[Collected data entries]
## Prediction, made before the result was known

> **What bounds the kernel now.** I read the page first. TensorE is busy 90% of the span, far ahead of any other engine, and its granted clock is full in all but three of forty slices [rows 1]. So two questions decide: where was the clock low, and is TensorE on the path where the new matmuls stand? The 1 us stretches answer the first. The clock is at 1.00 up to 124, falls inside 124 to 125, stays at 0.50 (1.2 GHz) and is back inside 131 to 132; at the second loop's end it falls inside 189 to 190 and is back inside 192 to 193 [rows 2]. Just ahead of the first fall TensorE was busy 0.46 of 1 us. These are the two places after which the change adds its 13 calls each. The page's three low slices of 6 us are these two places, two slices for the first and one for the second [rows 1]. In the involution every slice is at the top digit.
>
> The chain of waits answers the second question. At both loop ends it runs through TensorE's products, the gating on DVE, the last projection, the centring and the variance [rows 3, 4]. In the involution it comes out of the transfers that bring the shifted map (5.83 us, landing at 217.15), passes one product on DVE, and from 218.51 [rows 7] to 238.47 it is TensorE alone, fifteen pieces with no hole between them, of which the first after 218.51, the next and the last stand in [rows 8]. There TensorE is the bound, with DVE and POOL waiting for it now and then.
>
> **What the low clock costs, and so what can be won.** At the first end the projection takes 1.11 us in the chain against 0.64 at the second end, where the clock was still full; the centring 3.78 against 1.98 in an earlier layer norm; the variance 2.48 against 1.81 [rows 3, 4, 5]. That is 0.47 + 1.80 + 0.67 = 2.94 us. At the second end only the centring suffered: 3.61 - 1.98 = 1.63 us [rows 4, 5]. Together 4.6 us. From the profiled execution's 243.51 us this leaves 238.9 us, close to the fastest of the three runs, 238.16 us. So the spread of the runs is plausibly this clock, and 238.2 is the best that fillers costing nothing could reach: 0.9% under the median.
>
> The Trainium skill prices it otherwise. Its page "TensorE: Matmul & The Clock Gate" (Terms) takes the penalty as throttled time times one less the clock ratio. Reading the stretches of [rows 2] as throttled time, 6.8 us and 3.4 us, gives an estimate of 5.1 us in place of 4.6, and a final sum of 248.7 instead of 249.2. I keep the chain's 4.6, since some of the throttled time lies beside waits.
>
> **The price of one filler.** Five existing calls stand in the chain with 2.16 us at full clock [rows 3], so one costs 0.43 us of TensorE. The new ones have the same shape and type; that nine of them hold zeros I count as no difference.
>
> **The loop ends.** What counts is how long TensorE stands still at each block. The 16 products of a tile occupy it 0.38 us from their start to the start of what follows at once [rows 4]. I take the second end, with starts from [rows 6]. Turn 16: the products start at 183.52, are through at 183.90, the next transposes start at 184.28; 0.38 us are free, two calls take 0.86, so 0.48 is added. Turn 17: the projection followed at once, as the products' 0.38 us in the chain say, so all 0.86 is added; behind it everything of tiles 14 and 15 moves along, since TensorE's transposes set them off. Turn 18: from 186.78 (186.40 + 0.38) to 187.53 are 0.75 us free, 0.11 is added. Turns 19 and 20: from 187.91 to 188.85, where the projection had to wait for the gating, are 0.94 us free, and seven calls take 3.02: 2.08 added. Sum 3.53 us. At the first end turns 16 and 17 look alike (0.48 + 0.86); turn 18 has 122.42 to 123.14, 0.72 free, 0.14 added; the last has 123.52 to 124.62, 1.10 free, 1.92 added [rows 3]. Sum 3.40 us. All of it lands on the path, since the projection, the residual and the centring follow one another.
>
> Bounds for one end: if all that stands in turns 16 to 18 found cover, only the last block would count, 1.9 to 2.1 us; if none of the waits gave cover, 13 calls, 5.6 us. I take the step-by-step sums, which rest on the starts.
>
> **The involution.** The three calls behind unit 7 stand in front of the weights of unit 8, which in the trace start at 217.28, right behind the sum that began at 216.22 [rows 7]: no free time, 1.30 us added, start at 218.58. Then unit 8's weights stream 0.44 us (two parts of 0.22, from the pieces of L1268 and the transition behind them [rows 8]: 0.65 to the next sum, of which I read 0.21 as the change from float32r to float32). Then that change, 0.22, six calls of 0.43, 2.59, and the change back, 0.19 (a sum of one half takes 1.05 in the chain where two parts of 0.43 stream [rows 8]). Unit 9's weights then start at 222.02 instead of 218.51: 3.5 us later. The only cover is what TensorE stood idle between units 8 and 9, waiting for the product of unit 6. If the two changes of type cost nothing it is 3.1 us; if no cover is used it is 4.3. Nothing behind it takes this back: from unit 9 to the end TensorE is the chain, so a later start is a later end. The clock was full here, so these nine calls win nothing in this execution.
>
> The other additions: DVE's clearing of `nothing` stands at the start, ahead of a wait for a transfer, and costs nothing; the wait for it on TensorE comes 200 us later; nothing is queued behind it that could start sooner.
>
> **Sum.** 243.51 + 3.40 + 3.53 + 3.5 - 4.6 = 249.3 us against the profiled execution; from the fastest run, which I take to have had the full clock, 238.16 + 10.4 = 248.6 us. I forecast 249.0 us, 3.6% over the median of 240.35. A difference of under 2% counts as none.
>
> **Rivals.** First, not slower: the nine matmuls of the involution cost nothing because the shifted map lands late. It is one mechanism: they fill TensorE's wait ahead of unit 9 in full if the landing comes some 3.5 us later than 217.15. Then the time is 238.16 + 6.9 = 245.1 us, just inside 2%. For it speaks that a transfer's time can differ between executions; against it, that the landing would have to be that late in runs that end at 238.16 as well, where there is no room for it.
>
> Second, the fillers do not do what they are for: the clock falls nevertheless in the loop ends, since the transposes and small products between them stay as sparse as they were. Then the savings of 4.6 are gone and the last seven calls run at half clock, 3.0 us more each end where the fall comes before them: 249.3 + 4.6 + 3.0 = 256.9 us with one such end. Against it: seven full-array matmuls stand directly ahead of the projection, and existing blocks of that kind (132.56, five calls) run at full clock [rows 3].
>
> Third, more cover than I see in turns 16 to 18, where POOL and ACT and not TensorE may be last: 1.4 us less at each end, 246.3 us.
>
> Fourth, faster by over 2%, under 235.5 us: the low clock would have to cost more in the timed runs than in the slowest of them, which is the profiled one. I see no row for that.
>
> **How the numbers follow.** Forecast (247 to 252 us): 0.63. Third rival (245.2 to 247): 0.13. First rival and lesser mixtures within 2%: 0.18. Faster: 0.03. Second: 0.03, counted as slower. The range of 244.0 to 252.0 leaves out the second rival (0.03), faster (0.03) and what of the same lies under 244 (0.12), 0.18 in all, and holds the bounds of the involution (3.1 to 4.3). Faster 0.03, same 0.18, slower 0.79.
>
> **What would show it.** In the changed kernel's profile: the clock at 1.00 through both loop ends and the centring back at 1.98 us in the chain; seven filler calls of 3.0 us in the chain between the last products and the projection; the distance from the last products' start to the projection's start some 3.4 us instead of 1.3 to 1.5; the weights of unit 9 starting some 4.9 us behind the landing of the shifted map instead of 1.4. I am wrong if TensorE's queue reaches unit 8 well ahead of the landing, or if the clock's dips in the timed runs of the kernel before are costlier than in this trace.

--

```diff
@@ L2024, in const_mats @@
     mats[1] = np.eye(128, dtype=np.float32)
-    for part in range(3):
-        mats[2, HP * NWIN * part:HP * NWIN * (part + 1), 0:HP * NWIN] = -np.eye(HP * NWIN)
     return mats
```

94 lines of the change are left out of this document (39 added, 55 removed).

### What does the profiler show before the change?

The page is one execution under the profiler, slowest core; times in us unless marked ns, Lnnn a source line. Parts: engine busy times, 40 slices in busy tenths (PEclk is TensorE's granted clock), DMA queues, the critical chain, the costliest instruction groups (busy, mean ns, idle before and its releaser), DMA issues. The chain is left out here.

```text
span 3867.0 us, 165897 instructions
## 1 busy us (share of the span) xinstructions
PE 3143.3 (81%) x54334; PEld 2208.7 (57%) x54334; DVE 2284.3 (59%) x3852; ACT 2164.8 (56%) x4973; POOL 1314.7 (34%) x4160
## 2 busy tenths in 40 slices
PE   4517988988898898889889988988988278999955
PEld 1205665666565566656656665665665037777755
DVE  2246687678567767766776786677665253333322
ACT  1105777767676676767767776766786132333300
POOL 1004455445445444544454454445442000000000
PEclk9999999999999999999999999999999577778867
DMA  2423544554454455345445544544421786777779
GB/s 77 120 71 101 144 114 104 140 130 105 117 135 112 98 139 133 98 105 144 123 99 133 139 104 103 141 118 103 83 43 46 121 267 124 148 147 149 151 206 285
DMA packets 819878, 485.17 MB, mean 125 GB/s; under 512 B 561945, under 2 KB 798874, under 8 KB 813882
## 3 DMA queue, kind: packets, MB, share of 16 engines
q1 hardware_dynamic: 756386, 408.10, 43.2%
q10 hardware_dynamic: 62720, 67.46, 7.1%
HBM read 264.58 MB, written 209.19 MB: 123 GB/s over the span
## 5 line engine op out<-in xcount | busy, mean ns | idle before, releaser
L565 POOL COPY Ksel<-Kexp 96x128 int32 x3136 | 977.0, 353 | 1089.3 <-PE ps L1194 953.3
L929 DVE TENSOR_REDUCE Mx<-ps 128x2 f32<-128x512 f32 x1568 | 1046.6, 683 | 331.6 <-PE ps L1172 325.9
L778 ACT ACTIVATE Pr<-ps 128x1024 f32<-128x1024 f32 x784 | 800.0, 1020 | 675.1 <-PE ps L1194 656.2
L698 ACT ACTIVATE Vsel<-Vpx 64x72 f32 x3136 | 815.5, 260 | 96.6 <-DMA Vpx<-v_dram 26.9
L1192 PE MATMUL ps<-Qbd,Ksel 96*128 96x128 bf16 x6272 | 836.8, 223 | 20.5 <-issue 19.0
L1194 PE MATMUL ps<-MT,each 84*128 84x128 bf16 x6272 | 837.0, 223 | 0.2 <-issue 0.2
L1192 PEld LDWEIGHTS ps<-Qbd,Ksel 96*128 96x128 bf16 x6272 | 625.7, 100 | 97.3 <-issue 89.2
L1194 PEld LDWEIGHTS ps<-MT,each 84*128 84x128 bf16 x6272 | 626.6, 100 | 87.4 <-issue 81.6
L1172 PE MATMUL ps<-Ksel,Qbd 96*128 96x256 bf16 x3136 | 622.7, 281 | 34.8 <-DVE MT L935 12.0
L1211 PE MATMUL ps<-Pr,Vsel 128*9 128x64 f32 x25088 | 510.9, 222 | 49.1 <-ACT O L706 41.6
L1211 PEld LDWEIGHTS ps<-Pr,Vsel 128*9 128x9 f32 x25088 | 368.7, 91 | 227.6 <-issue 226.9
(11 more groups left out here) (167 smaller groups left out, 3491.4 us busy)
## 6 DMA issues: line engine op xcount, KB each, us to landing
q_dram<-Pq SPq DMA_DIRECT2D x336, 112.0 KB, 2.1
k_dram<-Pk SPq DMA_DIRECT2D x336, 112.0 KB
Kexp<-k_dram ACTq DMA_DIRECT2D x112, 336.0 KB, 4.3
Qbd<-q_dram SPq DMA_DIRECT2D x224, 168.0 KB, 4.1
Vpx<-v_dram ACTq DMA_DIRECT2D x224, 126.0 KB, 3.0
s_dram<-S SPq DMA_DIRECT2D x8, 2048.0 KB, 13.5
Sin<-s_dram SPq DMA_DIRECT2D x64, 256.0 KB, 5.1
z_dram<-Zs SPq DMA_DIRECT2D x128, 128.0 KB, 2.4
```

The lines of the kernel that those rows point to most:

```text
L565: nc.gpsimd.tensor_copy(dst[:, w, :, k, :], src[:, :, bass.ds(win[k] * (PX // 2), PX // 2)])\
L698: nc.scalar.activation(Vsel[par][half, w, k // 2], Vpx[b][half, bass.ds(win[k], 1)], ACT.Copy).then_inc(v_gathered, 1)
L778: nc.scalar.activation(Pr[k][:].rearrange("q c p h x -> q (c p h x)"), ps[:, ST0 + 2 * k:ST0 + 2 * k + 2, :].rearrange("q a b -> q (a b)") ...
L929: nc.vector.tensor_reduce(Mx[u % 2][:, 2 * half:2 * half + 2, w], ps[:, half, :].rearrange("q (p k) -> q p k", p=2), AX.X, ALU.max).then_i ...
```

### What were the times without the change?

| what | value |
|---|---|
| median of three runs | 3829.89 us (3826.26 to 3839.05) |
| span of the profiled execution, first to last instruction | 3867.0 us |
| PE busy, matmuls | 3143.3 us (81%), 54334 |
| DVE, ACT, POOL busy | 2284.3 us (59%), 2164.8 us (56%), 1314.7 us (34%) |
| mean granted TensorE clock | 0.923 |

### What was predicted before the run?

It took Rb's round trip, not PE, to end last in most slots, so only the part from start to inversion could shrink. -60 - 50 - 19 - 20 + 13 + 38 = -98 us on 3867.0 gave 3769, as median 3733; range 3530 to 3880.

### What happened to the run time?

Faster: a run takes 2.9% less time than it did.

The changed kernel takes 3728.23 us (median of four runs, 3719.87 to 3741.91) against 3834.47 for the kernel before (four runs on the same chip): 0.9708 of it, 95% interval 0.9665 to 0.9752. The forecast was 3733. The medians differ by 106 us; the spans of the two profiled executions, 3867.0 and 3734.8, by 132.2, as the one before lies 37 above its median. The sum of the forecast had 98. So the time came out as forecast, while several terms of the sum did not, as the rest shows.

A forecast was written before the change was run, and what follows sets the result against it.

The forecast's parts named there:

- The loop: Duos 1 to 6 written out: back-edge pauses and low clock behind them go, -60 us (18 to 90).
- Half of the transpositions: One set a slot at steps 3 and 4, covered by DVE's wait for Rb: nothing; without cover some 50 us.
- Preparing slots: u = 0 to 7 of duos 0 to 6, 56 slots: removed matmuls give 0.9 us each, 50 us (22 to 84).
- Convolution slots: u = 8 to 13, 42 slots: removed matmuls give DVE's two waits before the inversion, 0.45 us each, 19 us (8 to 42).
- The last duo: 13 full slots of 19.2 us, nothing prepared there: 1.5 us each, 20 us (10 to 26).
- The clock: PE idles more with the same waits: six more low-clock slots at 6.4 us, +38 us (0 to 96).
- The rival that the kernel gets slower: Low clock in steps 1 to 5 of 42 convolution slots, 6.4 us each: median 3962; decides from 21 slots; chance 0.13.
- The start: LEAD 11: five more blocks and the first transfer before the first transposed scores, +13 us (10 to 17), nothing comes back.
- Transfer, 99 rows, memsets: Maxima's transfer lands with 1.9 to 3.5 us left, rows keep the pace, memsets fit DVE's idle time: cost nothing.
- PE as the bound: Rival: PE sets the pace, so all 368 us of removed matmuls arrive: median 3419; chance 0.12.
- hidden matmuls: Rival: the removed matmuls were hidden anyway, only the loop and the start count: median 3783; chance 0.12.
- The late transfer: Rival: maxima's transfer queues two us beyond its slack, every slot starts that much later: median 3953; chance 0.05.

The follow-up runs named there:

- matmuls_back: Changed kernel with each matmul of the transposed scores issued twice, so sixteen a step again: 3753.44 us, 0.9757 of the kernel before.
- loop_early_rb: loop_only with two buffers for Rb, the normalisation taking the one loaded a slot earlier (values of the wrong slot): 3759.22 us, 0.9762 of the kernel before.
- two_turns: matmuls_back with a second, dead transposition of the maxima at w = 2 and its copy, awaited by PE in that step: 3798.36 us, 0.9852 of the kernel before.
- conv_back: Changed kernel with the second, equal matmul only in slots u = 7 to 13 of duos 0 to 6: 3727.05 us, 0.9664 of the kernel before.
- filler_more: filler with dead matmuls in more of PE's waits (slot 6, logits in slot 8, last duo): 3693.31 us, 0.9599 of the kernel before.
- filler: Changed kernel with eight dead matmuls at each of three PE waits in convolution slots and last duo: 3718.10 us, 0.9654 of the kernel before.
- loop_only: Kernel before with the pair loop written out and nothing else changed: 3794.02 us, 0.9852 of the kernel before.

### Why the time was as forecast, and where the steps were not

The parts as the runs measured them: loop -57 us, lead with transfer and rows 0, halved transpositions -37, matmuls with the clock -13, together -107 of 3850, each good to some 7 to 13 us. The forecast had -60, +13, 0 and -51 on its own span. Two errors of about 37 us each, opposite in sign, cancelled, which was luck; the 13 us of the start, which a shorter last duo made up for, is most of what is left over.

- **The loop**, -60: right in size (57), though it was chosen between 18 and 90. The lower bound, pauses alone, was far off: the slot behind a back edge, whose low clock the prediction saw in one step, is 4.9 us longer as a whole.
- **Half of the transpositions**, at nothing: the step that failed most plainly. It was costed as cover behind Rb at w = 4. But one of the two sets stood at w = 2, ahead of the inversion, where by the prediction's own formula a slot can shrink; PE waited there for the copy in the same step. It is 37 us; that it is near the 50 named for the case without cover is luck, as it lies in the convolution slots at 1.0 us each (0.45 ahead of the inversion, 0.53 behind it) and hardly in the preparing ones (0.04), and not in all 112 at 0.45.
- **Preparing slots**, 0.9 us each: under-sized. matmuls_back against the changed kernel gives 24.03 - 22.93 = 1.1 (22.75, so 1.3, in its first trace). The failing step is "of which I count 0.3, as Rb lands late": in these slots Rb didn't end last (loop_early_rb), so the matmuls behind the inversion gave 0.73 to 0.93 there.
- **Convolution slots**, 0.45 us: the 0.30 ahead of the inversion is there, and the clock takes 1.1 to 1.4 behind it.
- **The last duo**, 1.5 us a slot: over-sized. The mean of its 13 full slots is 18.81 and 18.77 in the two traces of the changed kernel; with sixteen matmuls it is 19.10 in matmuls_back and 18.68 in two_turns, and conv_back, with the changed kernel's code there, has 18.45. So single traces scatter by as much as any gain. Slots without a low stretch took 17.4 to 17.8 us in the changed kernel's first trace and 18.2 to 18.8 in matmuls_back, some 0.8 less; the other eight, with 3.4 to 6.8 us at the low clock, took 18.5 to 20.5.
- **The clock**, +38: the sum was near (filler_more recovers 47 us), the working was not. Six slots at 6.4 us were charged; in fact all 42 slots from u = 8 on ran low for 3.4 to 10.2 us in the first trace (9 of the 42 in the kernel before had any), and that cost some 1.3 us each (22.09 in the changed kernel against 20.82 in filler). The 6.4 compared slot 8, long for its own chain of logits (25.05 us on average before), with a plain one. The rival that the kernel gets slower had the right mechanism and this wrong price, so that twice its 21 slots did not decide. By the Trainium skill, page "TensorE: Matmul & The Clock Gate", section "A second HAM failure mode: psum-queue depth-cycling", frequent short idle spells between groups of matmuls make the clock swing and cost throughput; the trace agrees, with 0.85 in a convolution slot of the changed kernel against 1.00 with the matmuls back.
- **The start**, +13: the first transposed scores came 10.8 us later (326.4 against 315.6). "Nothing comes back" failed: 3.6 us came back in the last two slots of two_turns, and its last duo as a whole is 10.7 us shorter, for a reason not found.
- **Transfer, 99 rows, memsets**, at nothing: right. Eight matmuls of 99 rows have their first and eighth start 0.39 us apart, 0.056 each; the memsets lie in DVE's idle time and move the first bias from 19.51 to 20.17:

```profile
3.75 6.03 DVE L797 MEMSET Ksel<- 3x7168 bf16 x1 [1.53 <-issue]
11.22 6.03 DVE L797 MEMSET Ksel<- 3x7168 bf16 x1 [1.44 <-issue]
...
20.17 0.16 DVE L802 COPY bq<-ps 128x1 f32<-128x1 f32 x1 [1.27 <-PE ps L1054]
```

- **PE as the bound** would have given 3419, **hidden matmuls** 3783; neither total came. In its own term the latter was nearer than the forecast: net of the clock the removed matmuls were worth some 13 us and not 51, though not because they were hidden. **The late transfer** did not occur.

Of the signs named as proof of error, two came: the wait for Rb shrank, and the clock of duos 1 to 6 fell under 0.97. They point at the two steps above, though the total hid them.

## The task
Lines containing "none" in the records above: how many are there? Give only the number.

## Answer
2